Tra queste iniziative, ha precisato la dottoressa Yazdani, spicca la pratica della consultazione e del processo decisionale collettivo della comunità bahá’í, riferendosi all’impatto che ebbe sulla società nel periodo della Rivoluzione costituzionale persiana, all’inizio del XX secolo.

«Quel processo, ovviamente, creò un effetto ad ampio raggio sulla comunità, in termini di formulazione del concetto che si ha il diritto di scegliere chi sarà chiamato a servire la comunità in senso lato».

La dottoressa Yazdani ha ricordato la partecipazione diretta di ‘Abdul-Bahá nella promozione delle attività agricole in Iran. Il Suo impegno traeva ispirazione dagli insegnamenti bahá’í, che valorizzano il ruolo del contadino come «primo agente attivo della società umana».

Ha proseguito spiegando che ‘Abdul-Bahá incoraggiò i bahá’í dell’Iran ad avviare la coltivazione del tè, per far sì che il Paese non dipendesse eccessivamente dal tè importato. «Molto esplicitamente, voleva che i bahá’í dell’Iran dessero il massimo per il miglioramento del Paese sotto ogni aspetto».

Vanno ricordate, tra l’altro, le proposte innovative dei bahá’í in materia di salute pubblica e di iniziative igieniche. Si trattava di iniziative che riguardavano non solo i bisogni materiali immediati della gente, ma che introducevano altresì idee nuove per quell’epoca, come l’installazione delle docce nei tradizionali bagni pubblici iraniani.

In precedenza, quei luoghi erano stati fonte di infezioni e di malattie, perché l’acqua non veniva cambiata di frequente.

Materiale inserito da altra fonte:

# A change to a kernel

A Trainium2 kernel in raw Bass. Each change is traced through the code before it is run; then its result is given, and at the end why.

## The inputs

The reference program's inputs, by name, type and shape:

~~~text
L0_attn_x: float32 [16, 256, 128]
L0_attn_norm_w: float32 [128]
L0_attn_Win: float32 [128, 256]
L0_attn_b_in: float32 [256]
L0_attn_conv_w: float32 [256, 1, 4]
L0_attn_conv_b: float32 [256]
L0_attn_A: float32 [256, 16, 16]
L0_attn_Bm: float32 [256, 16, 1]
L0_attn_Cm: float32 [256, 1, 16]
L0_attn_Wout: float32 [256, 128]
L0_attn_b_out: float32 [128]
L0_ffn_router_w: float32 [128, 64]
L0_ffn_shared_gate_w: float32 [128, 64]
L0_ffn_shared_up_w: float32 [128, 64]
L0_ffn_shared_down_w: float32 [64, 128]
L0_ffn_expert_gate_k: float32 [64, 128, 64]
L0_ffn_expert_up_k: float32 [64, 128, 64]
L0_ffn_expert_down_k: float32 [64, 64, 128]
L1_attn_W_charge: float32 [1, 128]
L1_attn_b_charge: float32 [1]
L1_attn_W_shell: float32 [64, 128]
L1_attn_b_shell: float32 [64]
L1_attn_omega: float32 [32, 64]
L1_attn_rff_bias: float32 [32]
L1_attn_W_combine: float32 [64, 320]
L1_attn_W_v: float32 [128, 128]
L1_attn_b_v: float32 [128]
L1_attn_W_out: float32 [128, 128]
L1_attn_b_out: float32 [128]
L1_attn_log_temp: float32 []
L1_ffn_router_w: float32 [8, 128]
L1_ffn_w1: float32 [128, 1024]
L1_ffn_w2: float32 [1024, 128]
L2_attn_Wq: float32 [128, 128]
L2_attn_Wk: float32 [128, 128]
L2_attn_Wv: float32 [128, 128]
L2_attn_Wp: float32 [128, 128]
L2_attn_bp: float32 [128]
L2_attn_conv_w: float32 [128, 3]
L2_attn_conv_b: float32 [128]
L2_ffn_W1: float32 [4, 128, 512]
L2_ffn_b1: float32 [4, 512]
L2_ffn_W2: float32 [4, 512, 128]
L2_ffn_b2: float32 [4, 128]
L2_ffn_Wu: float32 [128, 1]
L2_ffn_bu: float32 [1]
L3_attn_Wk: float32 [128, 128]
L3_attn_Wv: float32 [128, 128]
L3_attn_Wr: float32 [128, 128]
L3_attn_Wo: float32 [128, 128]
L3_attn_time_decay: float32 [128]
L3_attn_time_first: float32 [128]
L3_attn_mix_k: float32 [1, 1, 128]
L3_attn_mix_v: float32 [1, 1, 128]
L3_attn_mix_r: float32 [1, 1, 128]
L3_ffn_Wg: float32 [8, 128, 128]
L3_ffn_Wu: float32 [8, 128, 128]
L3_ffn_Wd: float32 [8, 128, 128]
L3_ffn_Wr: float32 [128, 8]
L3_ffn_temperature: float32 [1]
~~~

A differenza degli altri bagni pubblici, i bagni realizzati dai bahá’í erano nuovi, puliti e aperti a tutti, indipendentemente dalla confessione religiosa: un’iniziativa a beneficio di tutti i membri della società.

La dottoressa Yazdani ha anche parlato di come l’impegno della comunità bahá’í per il principio dell’uguaglianza tra donne e uomini abbia sfidato le norme sociali prevalenti, fornendo un esempio delle capacità delle donne sia nella sfera privata che in quella pubblica.

«Fin dall’inizio, i bahá’í hanno applicato il principio della parità di diritti tra uomini e donne nella loro vita privata, sociale e amministrativa. I diritti che le donne hanno, per esempio, nel matrimonio, sono tutti basati sull’uguaglianza tra donne e uomini».

La dottoressa Yazdani ha raccontato che le scuole bahá’í sorsero in un piccolo villaggio chiamato Mahfuruzak nel Mazandaran, dove un capo religioso locale, dopo aver abbracciato la Fede bahá’í, aveva fondato scuole per ragazzi e ragazze. Nonostante la ferma opposizione, che portò alla fine alla sua incarcerazione ed esecuzione, questa iniziativa produsse in tutto l’Iran un movimento di trasformazione dell’istruzione.

Le scuole si distinguevano per il loro approccio, che integrava l’educazione morale e scolastica e metteva in risalto il principio dell’uguaglianza tra donne e uomini. La dottoressa Yazdani ha evidenziato vari esempi dell’approccio progressista di quelle scuole: «A quei tempi, la punizione fisica nelle scuole… era molto comune, … ma non nelle scuole bahá’í. Tra l’altro, le scuole miste erano quasi inesistenti. Dove fu consentito, per un certo periodo di tempo, quelle erano scuole miste”.

Ha infine raccontato un esempio particolarmente evocativo degli anni ’30: «Il preside della scuola di Abadeh, che era anche un insegnante, … era solito suonare il setar… all’inizio di ogni giornata e poi gli studenti cantavano insieme. … Se consideriamo il periodo e la situazione, era sorprendente il contrasto tra ciò che i bambini di quella scuola stavano vivendo rispetto alla società in senso lato».